In order to have any impact QE will have to be huge….at least a trillion $s and probably more.
So what is the impact of this program on the stock market
1. Hard assets like gold, metals and to some degree oil …will increase in value as people flee paper money. So stocks like BHP, RIO, G, GLD,TCK.B,  XMA etc should benefit
2. Interest rates will fall and any investment having a good safe return will go up. Oil unit trusts like AET.UN, COS.UN or ZAR.UN look attractive because the underlying commodity will rise and interest rates will fall.
3. The US stock market will go up because QE will result in asset inflation as people flee dollar denominated investments for stocks. Further a decline in the dollar will flow through to the bottom line of the big multinationals like IBM, MCD, INTL, CSCO,JNJ etc etc.when the repatriate their overseas earnings.
4. ETFs of foreign stocks priced in US dollars will go up as the value of the US$ falls so ETFs like EWG, EWZ, FXI and EPI should benefit
5. Because QE will reduce rates and drive up the price of bonds banks will suffer. Instead of lending US banks are investing their deposits in US treasuries and are doing OK by paying the depositors next to nothing. QE will reduce their return on the bonds they buy. So US banks should be avoided as should CDN banks with big US banking operations like TD and RY.
6. The value of the CDN $ will continue to rise against the US $. This will hurt CDN manufacturers…if we have any left, but Interlisted stocks like BCE, T and TRP with good returns should benefit because the currency gains plus the capital gains plus the dividends will make them more attractive to US buyers.
I expect to go to a 90% long position over the next few weeks. I’m looking for dips to layer into a portfolio of solid blue chip yielding names….no high beta small cap stocks. I fully expect there to be a wash out at some point in November. Possibly with the SPY returning to its 20 moving average. This is to be viewed as an opportunity to buy assets similar to the ones listed above..

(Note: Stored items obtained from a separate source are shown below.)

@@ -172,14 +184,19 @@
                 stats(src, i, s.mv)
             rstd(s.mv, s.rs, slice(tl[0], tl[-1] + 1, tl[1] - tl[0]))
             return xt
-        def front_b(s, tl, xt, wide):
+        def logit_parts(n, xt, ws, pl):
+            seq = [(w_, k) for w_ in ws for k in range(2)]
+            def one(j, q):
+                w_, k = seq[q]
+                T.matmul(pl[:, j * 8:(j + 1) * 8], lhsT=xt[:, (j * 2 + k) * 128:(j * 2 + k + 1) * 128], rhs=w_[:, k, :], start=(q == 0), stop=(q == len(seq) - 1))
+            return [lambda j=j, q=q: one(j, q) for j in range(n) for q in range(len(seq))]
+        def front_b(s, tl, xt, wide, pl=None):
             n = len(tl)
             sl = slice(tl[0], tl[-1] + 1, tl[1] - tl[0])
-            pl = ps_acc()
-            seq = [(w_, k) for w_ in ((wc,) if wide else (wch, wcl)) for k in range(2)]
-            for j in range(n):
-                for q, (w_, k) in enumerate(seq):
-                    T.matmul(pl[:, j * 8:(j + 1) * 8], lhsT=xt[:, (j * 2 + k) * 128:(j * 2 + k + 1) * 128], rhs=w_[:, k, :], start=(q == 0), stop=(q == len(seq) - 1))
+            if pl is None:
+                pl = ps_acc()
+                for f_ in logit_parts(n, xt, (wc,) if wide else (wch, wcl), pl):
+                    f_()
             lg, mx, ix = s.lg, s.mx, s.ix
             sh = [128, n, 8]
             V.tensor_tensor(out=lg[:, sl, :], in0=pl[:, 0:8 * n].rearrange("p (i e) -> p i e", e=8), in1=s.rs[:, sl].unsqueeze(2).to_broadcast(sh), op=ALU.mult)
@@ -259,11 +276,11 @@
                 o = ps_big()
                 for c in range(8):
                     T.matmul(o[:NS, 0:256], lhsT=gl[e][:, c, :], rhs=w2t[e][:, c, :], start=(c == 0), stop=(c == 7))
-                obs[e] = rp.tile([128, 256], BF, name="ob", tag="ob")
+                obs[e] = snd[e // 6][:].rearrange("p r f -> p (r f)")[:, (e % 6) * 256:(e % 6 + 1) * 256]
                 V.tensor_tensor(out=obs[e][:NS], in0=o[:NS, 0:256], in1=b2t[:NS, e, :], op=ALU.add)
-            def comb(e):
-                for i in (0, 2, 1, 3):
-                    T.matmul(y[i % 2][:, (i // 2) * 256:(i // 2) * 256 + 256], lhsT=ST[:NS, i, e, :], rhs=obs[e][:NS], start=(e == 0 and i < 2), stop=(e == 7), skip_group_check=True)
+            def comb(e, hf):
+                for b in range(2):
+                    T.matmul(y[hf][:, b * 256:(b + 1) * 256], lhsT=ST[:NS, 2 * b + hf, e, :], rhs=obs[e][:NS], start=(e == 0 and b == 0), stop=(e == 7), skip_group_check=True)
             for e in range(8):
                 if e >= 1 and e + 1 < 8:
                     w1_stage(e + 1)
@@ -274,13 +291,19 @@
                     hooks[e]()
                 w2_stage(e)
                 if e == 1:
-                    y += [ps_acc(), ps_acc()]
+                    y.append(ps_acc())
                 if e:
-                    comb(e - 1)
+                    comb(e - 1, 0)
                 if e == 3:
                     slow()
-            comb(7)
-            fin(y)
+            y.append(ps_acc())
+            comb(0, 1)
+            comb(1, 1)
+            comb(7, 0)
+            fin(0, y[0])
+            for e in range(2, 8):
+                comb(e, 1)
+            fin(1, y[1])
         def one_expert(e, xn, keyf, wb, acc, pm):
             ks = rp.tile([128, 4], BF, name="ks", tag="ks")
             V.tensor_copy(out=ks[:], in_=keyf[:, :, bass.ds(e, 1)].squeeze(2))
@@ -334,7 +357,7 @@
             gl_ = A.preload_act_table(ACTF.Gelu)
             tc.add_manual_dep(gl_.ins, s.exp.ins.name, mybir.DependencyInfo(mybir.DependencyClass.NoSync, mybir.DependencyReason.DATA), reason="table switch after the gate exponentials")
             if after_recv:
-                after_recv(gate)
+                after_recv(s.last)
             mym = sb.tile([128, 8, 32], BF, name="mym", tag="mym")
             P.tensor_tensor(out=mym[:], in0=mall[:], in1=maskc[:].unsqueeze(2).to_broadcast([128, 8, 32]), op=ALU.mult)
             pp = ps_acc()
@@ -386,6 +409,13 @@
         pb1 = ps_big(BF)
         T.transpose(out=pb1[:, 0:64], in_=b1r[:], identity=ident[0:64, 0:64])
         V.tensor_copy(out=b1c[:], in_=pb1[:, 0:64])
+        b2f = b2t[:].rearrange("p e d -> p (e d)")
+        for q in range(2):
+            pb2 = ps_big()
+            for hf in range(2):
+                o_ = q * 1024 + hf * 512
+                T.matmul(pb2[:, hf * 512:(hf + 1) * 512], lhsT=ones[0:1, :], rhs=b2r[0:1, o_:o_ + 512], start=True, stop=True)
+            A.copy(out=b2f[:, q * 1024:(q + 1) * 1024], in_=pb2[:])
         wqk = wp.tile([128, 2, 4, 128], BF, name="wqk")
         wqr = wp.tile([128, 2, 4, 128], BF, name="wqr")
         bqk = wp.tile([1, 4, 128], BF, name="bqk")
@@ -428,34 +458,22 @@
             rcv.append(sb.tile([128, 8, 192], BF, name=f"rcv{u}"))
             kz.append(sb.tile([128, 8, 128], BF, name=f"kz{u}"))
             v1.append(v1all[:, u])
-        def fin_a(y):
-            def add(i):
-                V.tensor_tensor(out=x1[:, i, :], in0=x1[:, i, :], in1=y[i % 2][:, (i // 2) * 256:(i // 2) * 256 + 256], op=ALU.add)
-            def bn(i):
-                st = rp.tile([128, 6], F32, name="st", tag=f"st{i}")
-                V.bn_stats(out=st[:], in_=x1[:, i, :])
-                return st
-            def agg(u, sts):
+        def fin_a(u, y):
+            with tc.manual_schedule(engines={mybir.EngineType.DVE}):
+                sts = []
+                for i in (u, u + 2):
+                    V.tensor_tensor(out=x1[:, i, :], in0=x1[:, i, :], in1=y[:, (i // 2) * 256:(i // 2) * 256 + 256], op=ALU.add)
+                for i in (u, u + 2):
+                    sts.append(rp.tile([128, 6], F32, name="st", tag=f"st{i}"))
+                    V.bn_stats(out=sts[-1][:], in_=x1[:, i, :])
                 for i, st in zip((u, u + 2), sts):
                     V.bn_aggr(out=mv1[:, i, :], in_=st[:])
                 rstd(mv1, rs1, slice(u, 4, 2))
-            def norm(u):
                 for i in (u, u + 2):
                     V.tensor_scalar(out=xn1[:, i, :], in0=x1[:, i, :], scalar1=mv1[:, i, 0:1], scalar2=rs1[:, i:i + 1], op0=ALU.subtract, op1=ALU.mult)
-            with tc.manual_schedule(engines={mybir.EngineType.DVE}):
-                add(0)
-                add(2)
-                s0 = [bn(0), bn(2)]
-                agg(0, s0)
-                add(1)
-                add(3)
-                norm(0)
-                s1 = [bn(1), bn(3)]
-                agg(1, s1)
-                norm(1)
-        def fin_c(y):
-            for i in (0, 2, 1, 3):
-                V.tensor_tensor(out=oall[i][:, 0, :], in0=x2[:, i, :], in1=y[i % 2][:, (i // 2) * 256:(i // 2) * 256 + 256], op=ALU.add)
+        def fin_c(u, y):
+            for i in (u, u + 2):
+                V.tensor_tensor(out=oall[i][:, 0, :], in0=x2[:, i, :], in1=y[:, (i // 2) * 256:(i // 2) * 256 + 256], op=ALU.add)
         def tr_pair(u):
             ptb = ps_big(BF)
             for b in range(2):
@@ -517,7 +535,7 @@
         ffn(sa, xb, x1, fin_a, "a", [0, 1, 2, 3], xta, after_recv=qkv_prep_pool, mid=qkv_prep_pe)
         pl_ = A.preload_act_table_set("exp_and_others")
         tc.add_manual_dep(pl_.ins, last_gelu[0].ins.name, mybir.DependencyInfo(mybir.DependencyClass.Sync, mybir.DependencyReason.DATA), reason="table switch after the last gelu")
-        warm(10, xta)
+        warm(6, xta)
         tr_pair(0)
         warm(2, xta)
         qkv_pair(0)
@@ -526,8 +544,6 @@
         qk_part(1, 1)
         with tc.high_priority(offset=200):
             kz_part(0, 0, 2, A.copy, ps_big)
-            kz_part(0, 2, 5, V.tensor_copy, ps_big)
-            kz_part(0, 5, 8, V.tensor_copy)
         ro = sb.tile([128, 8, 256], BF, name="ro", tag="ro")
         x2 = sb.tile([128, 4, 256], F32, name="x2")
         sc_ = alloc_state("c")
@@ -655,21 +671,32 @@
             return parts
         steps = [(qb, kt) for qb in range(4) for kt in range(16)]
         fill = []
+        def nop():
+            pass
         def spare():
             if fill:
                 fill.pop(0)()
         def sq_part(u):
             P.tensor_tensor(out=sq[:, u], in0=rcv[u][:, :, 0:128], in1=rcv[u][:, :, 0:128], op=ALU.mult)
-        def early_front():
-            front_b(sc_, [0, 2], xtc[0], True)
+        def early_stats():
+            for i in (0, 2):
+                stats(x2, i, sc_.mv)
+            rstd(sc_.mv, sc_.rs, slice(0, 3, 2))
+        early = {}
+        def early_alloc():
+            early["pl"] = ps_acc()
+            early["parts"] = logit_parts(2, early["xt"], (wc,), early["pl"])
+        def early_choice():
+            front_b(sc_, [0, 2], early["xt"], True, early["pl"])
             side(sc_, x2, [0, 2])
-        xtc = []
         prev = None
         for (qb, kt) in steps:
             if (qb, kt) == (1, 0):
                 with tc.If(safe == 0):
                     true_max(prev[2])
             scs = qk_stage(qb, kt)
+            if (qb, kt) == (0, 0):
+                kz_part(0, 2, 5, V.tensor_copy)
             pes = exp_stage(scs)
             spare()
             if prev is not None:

5 Responses to “Inside the Mind of a Zentrader Reader”

  1. Ben Says:

    Thanks for the insights on the macro picture… great summary!

  2. TraderStewie Says:

    great read! thnx nicholas!

  3. Jason Says:

    Always nice to see someone else call a stock attractive when its been on your mind for a while. Thanks!

  4. nicholas Says:

    Jason…which stock???

  5. Tips to stock trading » Blog Archive » Ending of QE2 Will Have Consequences Says:

    […] stocks incur a significant pullback. Before we get to that, I want to revisit his previous post Inside the Mind of a Zentrader Reader that I posted back in November, to see how accurate he was in his forecasts so you have something […]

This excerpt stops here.